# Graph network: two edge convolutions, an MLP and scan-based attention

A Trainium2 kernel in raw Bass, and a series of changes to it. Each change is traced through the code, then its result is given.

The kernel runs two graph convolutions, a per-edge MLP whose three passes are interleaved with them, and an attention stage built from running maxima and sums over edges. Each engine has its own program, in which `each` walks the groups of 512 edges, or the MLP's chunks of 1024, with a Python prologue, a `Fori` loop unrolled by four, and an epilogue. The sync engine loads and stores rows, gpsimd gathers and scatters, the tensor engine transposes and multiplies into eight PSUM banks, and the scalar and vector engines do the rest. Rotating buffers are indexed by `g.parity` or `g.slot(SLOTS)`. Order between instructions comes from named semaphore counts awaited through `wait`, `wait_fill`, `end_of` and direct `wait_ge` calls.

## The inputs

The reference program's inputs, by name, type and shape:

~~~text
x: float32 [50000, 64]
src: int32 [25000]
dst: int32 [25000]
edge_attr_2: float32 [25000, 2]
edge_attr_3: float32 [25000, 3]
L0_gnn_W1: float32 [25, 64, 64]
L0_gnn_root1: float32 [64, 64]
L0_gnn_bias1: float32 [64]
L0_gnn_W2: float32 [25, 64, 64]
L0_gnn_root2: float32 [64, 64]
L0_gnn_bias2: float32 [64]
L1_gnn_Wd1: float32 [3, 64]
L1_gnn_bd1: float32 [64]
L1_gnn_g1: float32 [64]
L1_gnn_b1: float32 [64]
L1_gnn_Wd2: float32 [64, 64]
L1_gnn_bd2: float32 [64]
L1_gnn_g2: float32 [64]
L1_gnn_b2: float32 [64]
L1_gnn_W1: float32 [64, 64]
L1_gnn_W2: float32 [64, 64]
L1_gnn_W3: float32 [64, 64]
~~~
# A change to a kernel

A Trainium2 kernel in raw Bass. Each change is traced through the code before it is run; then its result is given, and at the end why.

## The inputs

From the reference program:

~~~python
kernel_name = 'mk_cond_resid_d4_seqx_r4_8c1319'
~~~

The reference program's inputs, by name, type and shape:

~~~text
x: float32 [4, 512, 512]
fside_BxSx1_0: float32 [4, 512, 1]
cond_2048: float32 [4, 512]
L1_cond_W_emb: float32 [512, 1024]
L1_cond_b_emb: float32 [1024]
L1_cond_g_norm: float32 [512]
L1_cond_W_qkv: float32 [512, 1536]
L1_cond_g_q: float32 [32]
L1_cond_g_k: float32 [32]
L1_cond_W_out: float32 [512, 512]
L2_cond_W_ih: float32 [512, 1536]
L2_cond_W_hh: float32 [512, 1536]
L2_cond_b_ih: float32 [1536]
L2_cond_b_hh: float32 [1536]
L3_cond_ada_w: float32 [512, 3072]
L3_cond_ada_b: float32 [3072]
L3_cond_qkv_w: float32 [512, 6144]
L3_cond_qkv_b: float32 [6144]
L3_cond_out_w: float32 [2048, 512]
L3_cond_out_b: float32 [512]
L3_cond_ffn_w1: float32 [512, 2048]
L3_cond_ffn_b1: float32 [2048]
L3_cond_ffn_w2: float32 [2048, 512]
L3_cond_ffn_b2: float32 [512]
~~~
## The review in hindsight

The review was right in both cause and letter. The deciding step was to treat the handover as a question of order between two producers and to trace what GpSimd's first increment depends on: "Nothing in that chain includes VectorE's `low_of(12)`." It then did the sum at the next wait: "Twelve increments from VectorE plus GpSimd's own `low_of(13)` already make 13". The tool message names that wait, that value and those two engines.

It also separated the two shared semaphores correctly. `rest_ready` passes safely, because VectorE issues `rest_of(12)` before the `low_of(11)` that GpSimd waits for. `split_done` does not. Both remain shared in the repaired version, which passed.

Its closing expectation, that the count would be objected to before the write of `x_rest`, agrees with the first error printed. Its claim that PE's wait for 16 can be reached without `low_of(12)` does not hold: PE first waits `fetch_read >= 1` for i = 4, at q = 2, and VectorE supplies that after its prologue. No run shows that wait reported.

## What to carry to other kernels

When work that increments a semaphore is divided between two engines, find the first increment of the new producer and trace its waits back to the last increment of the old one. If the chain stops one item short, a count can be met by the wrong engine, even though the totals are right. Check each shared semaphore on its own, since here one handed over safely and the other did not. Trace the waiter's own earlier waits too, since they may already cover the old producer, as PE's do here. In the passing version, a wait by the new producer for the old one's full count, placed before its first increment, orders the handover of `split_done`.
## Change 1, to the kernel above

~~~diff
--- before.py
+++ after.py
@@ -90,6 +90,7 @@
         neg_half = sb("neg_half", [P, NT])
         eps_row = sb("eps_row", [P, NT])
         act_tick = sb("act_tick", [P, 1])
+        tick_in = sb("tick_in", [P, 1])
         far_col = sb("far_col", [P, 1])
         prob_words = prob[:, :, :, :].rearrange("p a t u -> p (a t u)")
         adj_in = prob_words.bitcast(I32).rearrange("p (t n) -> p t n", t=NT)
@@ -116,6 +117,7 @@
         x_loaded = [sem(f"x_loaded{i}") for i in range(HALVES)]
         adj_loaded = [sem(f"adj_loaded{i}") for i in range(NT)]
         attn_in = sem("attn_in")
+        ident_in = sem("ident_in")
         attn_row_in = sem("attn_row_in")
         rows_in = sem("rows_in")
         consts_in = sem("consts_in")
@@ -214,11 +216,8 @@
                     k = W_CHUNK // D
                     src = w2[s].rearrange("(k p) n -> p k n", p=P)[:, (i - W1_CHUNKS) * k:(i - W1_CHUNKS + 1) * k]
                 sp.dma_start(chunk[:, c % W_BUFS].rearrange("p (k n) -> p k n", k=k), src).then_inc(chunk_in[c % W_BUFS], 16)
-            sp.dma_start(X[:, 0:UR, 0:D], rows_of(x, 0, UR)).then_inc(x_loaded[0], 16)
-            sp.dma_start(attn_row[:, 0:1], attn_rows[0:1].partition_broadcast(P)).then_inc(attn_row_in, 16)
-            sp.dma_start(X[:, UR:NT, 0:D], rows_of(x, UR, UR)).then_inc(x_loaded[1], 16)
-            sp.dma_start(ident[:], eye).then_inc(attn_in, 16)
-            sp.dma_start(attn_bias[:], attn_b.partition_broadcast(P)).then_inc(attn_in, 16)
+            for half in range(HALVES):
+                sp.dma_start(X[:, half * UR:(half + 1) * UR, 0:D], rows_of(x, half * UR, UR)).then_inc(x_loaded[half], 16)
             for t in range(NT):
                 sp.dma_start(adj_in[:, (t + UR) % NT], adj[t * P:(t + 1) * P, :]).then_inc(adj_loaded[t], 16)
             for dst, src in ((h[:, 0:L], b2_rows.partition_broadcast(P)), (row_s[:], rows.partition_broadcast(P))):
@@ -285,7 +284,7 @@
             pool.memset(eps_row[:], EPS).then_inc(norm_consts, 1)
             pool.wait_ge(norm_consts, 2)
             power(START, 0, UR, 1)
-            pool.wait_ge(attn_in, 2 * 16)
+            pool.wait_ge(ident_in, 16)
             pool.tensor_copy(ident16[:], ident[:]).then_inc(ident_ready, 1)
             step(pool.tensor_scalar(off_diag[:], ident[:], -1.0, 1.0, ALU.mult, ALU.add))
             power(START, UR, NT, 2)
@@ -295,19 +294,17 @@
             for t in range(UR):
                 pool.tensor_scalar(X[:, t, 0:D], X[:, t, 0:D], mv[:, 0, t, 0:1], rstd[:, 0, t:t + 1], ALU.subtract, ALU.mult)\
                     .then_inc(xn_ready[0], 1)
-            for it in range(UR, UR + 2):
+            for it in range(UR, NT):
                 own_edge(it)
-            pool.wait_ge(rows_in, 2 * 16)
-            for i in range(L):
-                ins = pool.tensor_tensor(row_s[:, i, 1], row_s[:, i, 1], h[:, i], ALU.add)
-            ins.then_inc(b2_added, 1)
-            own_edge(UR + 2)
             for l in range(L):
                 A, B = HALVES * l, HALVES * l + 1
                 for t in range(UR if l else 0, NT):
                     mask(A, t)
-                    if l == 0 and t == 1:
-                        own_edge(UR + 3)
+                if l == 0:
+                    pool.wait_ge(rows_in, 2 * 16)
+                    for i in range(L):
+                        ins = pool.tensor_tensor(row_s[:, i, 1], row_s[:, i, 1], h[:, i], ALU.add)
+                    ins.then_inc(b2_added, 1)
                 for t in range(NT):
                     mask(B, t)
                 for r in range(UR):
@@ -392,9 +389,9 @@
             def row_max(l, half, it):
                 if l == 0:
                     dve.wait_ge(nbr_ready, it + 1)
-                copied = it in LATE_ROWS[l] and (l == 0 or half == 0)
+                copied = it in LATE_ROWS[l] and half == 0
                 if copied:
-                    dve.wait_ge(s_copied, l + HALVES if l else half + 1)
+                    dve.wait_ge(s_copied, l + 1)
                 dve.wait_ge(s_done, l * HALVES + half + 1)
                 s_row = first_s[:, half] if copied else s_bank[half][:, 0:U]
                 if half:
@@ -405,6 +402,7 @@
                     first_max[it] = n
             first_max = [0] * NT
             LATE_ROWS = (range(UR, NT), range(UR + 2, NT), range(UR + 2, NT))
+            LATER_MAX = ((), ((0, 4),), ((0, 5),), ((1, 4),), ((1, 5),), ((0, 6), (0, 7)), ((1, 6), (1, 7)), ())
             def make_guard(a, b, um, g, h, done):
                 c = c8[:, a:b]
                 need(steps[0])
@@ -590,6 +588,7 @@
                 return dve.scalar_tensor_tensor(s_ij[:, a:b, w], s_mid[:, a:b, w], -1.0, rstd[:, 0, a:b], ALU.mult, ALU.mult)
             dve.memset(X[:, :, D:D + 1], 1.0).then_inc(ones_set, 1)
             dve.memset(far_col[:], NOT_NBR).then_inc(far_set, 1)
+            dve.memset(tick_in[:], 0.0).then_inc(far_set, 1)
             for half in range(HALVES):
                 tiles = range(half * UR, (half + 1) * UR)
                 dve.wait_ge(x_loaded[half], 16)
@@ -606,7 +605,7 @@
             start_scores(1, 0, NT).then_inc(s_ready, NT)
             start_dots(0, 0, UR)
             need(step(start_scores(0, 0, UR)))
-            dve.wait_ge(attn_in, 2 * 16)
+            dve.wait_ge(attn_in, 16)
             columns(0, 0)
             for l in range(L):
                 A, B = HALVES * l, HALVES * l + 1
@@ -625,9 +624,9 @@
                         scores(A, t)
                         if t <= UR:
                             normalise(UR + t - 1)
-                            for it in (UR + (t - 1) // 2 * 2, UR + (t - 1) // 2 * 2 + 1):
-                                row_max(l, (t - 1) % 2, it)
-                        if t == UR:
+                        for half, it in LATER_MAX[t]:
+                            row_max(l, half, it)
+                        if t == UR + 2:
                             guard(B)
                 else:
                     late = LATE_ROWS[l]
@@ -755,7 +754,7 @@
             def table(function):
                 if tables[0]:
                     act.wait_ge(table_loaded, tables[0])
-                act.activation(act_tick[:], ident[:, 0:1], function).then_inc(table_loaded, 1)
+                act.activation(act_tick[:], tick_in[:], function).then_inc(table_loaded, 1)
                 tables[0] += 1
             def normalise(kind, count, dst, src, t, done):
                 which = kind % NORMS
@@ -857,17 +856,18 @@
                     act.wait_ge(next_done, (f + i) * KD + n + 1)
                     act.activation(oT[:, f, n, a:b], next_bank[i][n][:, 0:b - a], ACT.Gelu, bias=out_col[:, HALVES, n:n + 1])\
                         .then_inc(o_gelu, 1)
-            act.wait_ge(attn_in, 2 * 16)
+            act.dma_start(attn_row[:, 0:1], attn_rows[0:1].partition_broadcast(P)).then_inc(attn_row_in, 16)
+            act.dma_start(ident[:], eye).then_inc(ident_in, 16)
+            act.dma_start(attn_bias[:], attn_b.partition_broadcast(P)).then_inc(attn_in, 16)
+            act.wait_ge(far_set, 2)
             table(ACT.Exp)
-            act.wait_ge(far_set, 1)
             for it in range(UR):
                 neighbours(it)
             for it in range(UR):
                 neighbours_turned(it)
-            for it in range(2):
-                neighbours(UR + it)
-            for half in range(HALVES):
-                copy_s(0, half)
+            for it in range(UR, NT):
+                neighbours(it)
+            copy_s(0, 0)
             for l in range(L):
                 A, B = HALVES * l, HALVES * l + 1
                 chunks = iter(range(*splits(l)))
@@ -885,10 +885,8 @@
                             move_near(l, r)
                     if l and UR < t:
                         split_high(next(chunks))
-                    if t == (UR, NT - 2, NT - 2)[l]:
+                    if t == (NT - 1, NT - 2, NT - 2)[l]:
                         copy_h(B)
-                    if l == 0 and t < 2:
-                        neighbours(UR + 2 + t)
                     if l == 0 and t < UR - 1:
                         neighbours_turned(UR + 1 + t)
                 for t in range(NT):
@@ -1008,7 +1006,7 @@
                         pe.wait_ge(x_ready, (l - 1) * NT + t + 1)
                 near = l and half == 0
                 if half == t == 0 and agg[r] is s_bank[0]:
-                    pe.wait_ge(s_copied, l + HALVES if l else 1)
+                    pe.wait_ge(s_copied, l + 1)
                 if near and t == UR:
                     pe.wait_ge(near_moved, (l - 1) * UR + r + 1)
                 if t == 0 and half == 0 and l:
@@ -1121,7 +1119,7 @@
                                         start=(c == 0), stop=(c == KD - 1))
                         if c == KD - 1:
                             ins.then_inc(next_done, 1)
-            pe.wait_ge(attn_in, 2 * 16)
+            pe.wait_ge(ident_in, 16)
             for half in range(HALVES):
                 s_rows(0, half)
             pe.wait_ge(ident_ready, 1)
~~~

§ §

> [Exercise prompt]
From the records above, print only the lines between the one holding "It also separated" and the one holding "## What to carry to other kernels", inclusive, exactly as they stand.

> [Response area]
It also separated the two shared semaphores correctly. `rest_ready` passes safely, because VectorE issues `rest_of(12)` before the `low_of(11)` that GpSimd waits for. `split_done` does not. Both remain shared in the repaired version, which passed.

Its closing expectation, that the count would be objected to before the write of `x_rest`, agrees with the first error printed. Its claim that PE's wait for 16 can be reached without `low_of(12)` does not hold: PE first waits `fetch_read >= 1` for i = 4, at q = 2, and VectorE supplies that after its prologue. No run shows that wait reported.

## What to carry to other kernels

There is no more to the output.